Source records:
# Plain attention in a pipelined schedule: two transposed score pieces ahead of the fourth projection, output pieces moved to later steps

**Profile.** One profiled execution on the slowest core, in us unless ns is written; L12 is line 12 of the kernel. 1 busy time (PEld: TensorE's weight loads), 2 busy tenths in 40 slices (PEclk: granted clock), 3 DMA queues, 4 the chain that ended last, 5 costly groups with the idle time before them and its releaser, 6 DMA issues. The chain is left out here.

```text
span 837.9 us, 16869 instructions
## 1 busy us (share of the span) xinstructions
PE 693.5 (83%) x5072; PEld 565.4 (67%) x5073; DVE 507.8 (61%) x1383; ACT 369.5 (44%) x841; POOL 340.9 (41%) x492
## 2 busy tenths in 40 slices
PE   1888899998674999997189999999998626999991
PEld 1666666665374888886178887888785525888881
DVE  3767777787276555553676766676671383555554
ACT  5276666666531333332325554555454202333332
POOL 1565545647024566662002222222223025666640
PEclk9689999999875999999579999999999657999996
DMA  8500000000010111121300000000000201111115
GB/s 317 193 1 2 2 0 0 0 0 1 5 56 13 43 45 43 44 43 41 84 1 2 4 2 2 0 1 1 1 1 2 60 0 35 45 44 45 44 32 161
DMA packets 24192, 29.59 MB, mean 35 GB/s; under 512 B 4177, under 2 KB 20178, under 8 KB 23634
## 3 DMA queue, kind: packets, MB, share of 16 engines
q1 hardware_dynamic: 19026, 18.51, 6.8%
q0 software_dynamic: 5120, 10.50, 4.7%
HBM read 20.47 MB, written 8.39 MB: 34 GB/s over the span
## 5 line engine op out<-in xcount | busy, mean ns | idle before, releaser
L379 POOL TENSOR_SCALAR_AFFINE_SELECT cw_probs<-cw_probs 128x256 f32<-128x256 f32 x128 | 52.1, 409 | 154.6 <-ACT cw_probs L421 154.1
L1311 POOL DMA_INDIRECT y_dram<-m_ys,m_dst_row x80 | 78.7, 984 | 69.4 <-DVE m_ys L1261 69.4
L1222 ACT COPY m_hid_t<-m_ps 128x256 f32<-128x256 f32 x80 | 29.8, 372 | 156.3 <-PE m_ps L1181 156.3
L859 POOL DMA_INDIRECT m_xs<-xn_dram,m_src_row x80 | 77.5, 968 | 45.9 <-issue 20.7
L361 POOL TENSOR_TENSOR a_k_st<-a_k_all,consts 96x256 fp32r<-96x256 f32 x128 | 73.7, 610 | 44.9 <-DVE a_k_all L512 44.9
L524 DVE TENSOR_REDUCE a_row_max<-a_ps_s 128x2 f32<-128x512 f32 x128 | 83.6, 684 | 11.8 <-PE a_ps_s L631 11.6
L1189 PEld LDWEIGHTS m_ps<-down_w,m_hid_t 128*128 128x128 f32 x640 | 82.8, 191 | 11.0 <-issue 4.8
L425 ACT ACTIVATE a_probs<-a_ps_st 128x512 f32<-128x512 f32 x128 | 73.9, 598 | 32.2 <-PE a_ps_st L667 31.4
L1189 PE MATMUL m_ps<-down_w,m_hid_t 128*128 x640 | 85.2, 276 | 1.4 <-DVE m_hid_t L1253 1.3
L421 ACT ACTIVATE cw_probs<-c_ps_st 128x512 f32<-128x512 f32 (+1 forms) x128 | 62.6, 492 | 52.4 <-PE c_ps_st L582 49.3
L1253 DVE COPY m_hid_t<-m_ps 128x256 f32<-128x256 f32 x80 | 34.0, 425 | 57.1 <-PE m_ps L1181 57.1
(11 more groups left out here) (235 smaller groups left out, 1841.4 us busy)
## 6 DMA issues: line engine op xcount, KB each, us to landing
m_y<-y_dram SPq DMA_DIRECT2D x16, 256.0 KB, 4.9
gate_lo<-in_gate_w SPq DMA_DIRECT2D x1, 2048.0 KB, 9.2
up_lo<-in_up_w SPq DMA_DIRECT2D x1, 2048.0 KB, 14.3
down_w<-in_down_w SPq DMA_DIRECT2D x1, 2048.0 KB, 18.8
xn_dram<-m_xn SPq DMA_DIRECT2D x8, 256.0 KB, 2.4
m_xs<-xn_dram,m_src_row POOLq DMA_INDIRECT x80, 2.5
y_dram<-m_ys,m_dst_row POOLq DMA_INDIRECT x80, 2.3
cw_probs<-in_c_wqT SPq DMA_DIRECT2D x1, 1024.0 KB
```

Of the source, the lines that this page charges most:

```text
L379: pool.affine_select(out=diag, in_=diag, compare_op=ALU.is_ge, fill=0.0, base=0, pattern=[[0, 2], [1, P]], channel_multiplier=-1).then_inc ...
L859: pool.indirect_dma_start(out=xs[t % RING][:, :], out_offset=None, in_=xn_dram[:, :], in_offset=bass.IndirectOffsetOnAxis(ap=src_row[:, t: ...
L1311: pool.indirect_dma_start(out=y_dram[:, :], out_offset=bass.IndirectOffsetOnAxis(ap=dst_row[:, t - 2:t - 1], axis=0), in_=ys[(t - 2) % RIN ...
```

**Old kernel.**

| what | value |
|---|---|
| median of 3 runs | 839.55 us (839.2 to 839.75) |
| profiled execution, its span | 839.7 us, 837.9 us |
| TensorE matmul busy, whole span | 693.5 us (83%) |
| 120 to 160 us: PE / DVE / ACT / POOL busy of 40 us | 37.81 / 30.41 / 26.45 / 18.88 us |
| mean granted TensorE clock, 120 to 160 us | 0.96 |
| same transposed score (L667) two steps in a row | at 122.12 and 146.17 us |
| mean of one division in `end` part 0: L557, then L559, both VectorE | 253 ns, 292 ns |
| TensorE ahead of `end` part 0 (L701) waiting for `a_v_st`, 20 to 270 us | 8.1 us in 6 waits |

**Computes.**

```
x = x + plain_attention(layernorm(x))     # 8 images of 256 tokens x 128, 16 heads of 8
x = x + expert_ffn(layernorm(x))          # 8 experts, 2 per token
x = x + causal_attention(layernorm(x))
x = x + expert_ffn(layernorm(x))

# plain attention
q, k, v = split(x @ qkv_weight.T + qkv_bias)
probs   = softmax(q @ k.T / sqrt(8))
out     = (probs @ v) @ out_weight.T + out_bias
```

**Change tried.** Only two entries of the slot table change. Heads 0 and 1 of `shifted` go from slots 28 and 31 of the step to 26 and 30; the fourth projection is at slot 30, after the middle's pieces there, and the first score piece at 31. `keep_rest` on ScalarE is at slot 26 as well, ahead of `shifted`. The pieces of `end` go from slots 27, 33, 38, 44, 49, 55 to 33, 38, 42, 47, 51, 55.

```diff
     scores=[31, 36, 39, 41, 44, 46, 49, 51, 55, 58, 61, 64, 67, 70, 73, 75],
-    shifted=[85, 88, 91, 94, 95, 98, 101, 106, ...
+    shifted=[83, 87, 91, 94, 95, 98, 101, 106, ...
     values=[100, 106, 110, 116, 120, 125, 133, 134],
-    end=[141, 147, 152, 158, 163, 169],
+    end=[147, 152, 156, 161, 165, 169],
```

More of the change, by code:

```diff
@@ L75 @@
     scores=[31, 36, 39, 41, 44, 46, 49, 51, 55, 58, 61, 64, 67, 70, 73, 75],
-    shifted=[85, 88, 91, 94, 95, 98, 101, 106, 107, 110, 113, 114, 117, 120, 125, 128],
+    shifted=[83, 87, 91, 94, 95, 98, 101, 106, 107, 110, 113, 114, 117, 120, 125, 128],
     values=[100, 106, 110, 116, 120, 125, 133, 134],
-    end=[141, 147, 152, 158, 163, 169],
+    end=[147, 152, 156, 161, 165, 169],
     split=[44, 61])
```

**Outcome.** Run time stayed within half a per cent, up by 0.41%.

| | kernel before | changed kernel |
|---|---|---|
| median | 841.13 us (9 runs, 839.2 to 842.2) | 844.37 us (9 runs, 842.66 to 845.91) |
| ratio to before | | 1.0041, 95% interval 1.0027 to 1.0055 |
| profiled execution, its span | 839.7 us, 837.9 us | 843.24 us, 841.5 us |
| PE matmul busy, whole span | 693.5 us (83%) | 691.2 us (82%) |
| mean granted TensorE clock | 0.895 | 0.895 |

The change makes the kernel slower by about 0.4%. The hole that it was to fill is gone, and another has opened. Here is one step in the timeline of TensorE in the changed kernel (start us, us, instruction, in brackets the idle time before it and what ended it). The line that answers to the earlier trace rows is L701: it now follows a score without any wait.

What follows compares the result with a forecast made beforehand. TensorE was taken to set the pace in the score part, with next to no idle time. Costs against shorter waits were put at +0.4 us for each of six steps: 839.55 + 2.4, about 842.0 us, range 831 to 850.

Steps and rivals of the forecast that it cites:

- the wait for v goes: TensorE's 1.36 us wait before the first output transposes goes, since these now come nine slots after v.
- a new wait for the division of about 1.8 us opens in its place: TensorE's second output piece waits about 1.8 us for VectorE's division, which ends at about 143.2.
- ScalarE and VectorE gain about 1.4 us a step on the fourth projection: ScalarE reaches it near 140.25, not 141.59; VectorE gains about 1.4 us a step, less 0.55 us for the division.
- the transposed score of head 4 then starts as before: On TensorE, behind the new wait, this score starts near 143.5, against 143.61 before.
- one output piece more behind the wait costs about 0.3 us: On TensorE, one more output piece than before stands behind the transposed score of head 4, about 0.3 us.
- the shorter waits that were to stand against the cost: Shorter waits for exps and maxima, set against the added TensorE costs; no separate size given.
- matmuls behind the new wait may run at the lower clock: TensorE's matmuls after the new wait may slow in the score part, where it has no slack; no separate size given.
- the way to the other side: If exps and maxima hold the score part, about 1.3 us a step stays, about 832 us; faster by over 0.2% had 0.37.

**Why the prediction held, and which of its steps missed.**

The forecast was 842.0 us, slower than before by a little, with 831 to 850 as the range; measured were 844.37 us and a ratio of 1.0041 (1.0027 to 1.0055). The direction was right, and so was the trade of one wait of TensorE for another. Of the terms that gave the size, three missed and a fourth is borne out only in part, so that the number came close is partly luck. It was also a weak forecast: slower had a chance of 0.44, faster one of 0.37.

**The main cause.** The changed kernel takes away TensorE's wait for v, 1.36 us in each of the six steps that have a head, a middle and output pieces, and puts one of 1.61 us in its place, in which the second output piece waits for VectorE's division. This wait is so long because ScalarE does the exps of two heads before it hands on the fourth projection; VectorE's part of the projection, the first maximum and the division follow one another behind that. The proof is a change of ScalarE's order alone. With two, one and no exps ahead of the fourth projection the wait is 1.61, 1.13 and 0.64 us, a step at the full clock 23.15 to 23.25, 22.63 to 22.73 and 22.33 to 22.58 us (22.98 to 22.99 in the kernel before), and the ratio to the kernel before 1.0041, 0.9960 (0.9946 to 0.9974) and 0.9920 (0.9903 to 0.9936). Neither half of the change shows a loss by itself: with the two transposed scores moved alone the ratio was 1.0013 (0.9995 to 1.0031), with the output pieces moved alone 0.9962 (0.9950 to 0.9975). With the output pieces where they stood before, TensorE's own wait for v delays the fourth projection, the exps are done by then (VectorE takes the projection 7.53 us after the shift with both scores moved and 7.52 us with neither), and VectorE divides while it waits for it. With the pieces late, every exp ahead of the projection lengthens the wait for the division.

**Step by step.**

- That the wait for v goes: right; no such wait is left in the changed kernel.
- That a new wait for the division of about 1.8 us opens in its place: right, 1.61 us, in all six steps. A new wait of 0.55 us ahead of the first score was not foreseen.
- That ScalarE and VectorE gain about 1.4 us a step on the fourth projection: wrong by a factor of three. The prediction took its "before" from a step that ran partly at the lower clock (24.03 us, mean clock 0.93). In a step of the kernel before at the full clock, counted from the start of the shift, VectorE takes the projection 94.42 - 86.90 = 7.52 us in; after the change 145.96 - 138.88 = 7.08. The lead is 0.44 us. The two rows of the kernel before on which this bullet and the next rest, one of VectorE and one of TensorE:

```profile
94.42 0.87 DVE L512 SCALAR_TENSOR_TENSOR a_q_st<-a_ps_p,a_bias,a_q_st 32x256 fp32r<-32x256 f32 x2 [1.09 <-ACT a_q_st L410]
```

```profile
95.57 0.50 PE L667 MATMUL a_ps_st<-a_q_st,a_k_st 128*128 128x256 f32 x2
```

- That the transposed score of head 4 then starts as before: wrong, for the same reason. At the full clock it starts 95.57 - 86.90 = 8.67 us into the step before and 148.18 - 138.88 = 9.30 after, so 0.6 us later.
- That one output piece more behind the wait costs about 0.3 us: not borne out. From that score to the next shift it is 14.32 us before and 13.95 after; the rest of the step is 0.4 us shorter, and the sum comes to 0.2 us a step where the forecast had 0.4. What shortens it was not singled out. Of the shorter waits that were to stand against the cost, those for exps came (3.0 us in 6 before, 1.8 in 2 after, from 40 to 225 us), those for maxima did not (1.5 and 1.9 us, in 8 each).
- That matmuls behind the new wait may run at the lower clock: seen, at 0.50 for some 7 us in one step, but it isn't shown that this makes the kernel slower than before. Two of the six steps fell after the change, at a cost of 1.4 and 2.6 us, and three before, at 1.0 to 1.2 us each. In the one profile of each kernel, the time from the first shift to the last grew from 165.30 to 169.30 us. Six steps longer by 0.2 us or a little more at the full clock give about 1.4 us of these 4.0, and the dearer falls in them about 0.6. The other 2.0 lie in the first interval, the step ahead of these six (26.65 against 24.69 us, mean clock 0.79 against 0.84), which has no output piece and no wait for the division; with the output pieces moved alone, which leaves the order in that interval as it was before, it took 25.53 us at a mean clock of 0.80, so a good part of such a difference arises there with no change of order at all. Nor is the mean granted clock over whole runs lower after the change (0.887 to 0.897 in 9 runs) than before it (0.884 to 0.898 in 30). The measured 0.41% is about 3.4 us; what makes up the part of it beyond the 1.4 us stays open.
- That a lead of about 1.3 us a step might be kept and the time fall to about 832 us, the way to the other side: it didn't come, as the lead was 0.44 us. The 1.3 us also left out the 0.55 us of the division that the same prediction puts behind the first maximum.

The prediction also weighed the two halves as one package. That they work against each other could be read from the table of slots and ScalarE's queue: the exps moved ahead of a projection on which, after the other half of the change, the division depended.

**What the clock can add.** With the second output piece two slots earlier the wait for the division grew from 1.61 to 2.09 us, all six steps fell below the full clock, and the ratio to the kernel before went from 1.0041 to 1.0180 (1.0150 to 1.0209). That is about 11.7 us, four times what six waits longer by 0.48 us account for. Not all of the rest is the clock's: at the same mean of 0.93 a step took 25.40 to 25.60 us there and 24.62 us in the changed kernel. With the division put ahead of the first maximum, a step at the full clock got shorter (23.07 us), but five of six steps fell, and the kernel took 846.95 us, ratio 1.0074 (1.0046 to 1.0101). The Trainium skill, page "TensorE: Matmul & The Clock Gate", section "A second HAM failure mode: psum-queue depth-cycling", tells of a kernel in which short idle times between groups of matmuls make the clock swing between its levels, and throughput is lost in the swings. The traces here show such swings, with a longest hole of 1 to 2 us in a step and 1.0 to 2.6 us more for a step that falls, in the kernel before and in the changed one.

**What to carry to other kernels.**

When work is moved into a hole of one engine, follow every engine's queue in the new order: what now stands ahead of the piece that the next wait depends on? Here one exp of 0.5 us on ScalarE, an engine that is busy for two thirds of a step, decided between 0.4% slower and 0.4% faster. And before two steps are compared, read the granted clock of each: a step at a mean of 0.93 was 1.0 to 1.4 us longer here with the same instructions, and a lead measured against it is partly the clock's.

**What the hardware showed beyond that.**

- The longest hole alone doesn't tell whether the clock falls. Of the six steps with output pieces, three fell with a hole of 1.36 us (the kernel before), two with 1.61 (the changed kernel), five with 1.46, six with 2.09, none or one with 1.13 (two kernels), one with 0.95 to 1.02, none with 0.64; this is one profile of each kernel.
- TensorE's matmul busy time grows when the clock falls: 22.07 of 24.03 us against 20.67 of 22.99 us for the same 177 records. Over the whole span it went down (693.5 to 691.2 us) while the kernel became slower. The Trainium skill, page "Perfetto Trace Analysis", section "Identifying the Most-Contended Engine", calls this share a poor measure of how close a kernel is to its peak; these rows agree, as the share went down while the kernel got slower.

What is expected: Answer with the number alone: how many lines in the records include the word "left"?

Solution: 4